- **EXERCISE**: Your task is to copy each line of the material that holds the word "LDWEIGHTS".

***

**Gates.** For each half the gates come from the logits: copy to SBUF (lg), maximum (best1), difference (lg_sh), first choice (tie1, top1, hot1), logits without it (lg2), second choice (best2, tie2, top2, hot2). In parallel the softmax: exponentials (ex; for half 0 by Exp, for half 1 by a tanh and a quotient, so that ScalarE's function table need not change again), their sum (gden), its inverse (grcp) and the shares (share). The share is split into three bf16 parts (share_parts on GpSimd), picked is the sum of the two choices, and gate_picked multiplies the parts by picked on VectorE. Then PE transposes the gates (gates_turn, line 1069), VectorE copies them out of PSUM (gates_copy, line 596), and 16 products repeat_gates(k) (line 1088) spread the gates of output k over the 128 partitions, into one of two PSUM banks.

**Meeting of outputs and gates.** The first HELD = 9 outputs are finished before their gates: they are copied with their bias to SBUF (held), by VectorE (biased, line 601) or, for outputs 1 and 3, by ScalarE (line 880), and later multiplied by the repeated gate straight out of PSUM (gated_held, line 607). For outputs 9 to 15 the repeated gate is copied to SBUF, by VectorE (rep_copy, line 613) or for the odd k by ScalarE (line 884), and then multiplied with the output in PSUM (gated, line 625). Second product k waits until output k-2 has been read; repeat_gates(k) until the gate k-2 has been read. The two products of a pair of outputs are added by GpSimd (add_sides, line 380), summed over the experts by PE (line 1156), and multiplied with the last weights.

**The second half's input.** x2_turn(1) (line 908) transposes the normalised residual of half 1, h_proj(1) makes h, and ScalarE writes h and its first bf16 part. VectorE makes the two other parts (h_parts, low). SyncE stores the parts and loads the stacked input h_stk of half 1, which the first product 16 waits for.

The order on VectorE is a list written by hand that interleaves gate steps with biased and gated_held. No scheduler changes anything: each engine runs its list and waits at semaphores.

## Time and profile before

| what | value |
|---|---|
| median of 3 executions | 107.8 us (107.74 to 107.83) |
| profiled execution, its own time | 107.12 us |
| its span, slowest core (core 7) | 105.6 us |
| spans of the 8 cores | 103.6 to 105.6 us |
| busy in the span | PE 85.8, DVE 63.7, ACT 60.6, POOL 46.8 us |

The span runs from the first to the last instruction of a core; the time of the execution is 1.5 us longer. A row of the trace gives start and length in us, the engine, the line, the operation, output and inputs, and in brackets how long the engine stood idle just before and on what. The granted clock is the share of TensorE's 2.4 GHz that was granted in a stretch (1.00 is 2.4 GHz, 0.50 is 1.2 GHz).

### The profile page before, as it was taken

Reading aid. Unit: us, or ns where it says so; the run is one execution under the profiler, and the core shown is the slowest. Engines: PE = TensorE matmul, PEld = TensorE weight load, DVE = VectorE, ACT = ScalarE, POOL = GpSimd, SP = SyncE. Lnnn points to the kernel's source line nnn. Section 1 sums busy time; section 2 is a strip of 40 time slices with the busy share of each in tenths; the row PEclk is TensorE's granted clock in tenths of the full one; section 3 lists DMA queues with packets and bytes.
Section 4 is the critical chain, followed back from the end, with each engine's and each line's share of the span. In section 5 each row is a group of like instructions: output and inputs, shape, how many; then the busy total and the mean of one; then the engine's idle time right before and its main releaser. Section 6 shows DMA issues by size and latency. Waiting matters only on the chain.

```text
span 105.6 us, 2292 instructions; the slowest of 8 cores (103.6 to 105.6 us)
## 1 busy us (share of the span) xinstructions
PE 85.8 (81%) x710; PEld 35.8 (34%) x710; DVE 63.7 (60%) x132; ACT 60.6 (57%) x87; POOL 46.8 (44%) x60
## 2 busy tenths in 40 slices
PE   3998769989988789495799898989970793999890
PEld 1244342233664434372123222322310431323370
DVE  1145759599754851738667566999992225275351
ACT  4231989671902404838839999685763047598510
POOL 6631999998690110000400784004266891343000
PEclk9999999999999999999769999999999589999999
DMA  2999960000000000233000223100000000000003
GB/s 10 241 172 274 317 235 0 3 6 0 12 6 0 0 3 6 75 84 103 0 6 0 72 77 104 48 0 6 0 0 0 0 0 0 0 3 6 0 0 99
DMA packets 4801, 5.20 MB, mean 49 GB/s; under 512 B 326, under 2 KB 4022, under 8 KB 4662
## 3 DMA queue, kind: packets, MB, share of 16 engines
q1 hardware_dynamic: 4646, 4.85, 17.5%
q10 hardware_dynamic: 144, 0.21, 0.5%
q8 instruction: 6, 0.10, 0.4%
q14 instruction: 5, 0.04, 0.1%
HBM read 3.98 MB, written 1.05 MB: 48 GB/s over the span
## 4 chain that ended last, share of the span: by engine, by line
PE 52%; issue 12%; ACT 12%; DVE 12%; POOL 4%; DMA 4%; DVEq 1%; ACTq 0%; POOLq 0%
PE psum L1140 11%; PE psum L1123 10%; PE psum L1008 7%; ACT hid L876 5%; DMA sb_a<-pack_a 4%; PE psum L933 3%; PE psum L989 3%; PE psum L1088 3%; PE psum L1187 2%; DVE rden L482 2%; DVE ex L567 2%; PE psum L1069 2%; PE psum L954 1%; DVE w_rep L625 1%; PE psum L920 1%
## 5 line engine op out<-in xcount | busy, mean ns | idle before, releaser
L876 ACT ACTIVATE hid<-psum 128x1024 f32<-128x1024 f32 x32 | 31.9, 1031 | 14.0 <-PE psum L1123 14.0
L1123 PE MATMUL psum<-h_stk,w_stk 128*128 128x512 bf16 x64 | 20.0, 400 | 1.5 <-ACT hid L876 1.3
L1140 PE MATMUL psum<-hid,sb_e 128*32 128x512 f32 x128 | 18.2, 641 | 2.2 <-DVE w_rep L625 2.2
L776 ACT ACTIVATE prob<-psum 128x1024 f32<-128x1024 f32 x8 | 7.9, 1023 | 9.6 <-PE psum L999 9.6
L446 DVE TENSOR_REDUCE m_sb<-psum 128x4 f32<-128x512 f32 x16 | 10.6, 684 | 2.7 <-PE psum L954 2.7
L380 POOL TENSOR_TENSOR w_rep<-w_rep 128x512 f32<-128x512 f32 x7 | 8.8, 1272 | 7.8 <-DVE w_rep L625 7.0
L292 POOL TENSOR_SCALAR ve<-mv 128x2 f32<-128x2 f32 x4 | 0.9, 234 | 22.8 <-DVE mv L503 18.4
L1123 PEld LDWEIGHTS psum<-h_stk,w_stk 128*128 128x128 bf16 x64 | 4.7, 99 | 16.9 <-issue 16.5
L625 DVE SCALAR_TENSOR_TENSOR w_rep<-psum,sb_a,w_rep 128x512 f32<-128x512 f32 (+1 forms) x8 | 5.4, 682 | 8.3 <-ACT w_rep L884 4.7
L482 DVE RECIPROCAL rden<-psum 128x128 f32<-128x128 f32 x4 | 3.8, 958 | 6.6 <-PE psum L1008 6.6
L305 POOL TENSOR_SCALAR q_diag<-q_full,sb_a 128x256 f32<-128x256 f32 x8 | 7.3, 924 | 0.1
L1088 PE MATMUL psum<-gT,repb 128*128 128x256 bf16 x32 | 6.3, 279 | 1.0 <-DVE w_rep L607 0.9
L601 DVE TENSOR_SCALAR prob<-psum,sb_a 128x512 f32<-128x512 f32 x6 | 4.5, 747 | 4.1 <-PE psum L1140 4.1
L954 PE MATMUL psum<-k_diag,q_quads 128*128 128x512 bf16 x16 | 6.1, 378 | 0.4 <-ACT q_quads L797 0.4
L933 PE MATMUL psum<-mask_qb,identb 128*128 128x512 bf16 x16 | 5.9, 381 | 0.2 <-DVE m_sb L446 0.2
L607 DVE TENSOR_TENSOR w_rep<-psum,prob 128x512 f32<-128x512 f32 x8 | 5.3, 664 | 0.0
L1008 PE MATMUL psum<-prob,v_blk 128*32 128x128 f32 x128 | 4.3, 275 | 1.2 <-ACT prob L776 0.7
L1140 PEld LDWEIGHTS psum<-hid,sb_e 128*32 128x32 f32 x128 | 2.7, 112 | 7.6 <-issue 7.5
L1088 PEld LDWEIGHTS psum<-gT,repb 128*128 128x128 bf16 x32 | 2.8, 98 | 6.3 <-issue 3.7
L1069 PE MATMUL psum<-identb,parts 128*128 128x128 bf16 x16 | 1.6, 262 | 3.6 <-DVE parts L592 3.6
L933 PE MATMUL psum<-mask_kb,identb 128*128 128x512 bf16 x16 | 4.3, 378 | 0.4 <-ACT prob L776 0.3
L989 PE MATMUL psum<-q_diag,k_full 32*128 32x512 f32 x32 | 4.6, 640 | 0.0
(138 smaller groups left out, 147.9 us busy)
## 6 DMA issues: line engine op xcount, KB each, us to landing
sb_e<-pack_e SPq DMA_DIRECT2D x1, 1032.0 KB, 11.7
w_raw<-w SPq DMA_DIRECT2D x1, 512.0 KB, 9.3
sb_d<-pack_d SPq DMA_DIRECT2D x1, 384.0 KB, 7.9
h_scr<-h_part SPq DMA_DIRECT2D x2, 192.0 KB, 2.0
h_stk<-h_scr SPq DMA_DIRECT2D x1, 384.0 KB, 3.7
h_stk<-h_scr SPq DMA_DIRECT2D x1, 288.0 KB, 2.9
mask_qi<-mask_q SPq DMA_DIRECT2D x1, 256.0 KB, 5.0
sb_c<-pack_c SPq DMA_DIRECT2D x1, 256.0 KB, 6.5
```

***

- **TASK ANSWER**:
L1123 PEld LDWEIGHTS psum<-h_stk,w_stk 128*128 128x128 bf16 x64 | 4.7, 99 | 16.9 <-issue 16.5
L1140 PEld LDWEIGHTS psum<-hid,sb_e 128*32 128x32 f32 x128 | 2.7, 112 | 7.6 <-issue 7.5
L1088 PEld LDWEIGHTS psum<-gT,repb 128*128 128x128 bf16 x32 | 2.8, 98 | 6.3 <-issue 3.7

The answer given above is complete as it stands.